Ксавье Трюшону недавно исполнилось тридцать два, он был уже не совсем молод, но, с другой стороны, еще не стар; работал в одной из самых продаваемых парижских газет, писал бойкие материалы и, по всей видимости, должен был быть счастлив, однако со счастьем у господина Трюшона имелись свои счеты. Несколько лет назад он потерял любимую жену, умершую от сильнейшей простуды, и так и не смог толком оправиться от этой потери. Разве что стиль его стал лучше и приобрел ту глубину, которая свойственна текстам людей, кое-что на своем веку повидавшим. Иногда над особо душещипательными статьями Трюшона впечатлительные дамы обливались слезами, ну а уж если он писал о каком-то благотворительном мероприятии, пожертвования были обеспечены.
Дело в том, что у господина Трюшона и виконта де Моро имелась одна общая черта: они оба терпеть не могли политику. Только виконт предпочитал о ней не говорить и не сталкиваться, а Ксавье – о ней не писать. Этот его принцип сослужил ему хорошую службу в последние годы, когда для журналистики снова настали не лучшие времена.

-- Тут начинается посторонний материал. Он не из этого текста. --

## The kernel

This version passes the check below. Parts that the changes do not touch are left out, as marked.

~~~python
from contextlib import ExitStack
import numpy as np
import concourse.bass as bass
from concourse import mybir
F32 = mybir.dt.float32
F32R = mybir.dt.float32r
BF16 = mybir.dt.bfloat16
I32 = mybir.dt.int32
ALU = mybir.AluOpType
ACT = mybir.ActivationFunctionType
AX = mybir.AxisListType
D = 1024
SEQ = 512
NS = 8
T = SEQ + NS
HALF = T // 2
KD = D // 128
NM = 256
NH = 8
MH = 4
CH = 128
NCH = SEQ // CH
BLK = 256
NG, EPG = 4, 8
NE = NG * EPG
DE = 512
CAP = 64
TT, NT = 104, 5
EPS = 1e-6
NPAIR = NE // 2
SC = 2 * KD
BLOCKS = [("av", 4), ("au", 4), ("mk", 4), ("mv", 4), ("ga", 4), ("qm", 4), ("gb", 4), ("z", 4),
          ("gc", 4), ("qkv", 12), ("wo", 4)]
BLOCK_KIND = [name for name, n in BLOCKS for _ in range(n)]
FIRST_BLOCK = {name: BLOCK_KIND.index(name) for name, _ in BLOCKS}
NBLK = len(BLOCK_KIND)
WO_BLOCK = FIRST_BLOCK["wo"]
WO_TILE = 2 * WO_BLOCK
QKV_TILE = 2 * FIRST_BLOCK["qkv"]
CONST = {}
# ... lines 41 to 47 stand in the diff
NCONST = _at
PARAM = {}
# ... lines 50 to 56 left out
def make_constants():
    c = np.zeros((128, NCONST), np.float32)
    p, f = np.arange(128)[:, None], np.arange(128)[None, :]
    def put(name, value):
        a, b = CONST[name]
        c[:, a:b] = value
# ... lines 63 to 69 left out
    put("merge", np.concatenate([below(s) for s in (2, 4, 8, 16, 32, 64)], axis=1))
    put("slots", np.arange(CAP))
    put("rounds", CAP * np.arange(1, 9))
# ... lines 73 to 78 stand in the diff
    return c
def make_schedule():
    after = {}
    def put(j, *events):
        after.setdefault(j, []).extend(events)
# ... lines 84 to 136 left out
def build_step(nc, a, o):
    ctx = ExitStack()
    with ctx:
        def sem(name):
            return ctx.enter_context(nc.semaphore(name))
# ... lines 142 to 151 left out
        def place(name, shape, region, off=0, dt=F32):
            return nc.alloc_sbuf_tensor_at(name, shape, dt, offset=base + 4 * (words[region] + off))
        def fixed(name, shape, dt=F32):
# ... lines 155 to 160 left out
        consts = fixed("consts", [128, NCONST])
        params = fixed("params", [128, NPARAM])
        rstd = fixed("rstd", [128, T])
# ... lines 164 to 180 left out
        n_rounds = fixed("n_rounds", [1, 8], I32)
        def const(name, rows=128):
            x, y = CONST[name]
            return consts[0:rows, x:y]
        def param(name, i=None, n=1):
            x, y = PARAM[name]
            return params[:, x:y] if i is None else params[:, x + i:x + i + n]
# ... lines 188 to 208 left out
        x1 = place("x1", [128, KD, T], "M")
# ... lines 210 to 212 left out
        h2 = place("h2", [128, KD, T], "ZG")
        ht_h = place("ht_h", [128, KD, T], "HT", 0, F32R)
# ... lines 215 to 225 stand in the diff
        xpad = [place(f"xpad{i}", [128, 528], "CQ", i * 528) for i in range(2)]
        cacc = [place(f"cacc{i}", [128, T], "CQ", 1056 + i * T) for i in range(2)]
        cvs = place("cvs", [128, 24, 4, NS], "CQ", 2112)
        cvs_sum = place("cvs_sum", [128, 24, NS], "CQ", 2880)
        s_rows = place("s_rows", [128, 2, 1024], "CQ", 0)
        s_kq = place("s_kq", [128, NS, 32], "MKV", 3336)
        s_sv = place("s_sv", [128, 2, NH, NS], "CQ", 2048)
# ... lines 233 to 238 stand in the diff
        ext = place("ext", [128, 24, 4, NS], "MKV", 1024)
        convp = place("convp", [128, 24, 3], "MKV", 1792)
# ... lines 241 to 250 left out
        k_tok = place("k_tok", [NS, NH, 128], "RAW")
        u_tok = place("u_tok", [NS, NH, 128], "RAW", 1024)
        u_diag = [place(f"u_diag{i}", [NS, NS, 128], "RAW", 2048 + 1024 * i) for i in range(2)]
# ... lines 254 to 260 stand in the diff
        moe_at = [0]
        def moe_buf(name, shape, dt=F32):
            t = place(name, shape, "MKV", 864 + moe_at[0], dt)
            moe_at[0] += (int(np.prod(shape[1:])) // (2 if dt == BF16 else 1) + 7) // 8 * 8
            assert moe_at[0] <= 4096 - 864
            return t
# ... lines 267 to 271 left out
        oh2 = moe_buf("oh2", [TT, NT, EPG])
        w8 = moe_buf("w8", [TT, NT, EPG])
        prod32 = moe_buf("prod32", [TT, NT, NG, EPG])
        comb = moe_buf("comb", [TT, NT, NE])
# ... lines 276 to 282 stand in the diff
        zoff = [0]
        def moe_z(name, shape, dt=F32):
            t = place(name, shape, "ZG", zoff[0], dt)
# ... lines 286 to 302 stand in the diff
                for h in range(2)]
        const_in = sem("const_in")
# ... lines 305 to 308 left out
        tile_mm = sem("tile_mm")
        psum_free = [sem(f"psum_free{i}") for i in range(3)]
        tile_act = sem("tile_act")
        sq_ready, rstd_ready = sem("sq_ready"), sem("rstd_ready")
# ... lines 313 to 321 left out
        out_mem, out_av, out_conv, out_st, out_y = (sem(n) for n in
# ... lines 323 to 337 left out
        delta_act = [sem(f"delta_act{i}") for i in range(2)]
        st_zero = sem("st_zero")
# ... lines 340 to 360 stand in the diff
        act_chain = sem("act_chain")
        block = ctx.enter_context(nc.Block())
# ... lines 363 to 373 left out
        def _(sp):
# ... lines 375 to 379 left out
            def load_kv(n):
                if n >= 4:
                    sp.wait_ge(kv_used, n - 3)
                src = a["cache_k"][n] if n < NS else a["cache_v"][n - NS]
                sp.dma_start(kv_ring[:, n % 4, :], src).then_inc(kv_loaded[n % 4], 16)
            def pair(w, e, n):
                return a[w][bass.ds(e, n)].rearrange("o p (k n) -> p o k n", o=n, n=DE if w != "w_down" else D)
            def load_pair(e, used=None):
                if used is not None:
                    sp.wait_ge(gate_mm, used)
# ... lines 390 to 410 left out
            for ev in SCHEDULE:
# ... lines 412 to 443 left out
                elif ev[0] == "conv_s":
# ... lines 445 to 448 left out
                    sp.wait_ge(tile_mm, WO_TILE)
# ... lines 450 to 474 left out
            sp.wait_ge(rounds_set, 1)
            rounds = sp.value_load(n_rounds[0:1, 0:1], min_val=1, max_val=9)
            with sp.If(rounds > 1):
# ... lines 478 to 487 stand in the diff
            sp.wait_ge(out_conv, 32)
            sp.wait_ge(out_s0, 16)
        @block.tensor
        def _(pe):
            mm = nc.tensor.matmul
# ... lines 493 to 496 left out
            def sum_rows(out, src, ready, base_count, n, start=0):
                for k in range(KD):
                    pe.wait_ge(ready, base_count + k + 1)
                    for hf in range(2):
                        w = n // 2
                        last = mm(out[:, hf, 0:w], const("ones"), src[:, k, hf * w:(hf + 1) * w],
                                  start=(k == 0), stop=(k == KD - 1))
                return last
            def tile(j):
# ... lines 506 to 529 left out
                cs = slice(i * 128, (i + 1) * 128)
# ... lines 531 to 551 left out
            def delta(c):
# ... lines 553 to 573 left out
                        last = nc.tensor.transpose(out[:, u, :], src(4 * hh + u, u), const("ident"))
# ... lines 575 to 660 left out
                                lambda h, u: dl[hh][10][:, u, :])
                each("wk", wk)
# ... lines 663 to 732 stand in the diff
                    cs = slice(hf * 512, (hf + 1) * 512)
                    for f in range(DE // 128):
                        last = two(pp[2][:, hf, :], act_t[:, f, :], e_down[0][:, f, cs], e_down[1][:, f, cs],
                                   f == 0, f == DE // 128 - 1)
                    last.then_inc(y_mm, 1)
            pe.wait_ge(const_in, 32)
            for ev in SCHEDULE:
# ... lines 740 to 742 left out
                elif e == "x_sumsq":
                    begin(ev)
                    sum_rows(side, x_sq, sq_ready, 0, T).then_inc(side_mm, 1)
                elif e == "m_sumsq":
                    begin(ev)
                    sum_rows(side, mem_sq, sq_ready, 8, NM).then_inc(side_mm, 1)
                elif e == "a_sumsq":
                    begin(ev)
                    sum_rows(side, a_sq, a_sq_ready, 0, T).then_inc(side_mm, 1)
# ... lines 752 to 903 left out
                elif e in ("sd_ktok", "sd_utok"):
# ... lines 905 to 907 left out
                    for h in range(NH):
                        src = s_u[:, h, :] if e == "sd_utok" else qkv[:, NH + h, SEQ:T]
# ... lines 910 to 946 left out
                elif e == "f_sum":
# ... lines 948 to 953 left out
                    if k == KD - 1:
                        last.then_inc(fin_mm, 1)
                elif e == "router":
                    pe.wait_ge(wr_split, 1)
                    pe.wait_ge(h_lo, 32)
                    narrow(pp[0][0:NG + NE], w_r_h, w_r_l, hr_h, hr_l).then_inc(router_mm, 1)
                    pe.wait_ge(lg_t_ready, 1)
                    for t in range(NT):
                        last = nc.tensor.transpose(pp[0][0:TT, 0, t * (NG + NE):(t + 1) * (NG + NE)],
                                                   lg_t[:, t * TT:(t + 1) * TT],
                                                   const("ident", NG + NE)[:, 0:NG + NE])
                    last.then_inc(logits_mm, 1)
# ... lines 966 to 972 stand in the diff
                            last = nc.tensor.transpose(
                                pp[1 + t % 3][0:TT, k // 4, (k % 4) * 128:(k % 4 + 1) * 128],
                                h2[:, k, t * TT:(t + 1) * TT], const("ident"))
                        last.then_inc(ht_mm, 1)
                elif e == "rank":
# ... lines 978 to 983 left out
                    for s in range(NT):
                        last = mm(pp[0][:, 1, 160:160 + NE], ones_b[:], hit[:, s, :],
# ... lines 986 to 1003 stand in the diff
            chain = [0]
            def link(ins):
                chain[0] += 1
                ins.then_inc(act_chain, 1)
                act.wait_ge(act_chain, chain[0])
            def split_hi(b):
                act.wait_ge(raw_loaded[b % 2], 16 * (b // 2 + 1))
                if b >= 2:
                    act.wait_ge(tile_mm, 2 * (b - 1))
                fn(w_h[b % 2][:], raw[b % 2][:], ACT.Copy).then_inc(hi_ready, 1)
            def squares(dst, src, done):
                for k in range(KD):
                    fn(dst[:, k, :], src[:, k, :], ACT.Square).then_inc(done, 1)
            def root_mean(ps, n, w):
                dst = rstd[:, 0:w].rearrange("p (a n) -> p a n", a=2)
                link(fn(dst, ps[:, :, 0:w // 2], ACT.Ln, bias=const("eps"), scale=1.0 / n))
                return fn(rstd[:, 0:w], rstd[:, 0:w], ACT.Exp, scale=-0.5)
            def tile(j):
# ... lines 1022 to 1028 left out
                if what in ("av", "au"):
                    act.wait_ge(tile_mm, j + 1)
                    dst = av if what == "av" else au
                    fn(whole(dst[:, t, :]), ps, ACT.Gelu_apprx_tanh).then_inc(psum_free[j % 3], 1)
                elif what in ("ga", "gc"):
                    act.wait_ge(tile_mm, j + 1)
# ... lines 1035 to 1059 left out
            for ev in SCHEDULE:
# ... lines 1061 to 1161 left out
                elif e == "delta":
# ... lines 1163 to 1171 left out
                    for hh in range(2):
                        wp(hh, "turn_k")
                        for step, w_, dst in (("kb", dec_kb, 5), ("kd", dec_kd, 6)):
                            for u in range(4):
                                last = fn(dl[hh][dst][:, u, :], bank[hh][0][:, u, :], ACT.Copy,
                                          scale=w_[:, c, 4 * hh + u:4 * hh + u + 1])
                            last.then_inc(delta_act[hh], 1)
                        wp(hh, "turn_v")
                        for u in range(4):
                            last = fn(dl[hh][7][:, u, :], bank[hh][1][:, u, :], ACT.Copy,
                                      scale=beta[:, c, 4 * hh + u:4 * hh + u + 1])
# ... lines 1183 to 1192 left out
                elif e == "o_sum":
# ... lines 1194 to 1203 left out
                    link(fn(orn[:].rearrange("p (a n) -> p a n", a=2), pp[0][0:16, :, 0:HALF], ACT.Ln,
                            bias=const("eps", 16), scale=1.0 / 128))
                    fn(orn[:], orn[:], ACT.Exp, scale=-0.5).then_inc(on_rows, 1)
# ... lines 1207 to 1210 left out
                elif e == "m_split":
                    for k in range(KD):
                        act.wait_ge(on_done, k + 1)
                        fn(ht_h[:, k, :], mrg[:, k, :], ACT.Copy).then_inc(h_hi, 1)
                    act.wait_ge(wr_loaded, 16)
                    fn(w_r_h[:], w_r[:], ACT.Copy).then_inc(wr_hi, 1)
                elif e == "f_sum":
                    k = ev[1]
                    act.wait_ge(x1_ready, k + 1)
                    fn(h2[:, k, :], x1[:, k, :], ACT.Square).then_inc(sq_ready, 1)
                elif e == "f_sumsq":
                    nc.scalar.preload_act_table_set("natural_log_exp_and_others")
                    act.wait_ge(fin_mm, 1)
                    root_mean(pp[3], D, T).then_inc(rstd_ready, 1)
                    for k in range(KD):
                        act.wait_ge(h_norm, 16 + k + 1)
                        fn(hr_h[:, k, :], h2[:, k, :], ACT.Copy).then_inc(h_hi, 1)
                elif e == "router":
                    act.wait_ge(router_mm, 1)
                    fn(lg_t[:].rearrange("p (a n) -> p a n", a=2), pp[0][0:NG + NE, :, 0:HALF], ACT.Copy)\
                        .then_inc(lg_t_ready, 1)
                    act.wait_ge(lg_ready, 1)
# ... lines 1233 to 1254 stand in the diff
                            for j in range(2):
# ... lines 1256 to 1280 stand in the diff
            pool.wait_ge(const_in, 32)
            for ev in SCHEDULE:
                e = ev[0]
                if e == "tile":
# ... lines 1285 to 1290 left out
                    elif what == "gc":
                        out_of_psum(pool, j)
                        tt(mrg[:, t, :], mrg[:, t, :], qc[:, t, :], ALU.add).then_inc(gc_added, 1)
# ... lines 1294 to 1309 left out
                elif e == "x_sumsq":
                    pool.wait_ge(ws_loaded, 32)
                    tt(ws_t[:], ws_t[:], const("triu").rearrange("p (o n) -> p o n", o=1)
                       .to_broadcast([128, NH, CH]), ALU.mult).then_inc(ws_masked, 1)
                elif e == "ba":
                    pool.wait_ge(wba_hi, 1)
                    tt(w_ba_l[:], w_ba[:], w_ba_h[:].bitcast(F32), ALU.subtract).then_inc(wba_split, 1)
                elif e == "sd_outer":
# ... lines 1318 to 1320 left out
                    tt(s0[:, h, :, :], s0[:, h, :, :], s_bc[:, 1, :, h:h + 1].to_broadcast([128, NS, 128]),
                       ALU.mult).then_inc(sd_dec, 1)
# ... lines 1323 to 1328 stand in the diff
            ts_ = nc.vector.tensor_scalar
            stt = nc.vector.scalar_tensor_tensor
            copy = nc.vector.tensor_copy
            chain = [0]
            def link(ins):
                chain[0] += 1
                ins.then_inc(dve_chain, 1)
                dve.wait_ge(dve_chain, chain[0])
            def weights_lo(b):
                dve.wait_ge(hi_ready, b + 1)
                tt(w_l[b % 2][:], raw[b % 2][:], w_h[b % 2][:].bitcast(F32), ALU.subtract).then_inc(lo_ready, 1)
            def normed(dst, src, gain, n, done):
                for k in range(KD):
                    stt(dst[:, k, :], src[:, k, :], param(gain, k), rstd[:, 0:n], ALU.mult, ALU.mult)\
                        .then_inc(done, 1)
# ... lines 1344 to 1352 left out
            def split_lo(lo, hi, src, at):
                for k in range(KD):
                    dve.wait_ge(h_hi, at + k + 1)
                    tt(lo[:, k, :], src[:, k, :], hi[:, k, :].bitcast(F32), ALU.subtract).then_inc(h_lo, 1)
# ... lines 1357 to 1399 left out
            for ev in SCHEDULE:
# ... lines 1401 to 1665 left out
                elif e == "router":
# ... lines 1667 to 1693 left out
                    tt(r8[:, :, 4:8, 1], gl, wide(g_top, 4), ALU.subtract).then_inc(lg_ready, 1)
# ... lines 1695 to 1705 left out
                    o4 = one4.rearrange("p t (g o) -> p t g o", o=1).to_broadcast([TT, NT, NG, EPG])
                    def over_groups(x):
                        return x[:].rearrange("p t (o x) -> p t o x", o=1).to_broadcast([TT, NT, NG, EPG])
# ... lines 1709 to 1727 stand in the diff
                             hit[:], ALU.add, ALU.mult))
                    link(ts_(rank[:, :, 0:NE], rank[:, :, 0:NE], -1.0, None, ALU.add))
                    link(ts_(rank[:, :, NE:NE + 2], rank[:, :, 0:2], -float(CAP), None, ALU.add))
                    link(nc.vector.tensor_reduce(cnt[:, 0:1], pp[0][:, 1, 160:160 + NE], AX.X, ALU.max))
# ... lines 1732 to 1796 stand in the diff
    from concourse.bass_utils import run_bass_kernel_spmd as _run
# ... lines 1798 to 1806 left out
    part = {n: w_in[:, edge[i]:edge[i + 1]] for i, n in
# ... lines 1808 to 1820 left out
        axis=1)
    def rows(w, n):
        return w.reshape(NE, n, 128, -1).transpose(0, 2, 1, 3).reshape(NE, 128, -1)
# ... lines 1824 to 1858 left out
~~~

Когда, несмотря на все усилия буржуазии, в феврале сорок восьмого в Париже произошла революция, свергнувшая июньскую монархию, было образовано временное правительство, о котором говорилось, что оно создалось в редакциях газет «Насьональ» и «Реформ». Присказка ходила не зря: первые шаги этого правительства были весьма либерального плана. Было отменено все законодательство о печати периода июльской монархии, существенно мешавшее даже таким политически неактивным авторам, как Ксавье Трюшон. Из тюрем выпустили журналистов, сидевших за преступления в области печати. Отменили залог и гербовый сбор. В связи с этим начался бурный рост численности газет разных политических направлений.
В Париже открылось более двухсот изданий в течение нескольких недель. Продолжали выходить и прежние газеты, некоторые даже увеличили тираж. Это было золотое время, продолжавшееся, увы, недолго.Среди газет, порожденных февральской революцией, наиболее заметными были «Врэ Репюблик», «Репрезентан дю Пепль», «Амии дю Пепль». Наиболее часто в названиях новых изданий тогда встречалось слово «народ», однако бедняки так и не дождались от революции исполнения своих надежд. В июне Париж вновь оказался на баррикадах, но их защитники были расстреляны. Трюшон с трудом мог вспоминать то время. К власти пришел Кавеньяк, его кровавое правительство попыталось уничтожить все завоевания революции. Были распущены все политические клубы, запрещены стачки и кассы взаимопомощи. Даже мирные обыватели, которые не хотели иметь с политикой ничего общего, страдали. В июле сорок восьмого было объявлено осадное положение, в Париже закрылись одиннадцать газет. Одна из них вышла в последний раз в траурной рамке. В ней говорилось, что право голоса во Франции имеют только богачи.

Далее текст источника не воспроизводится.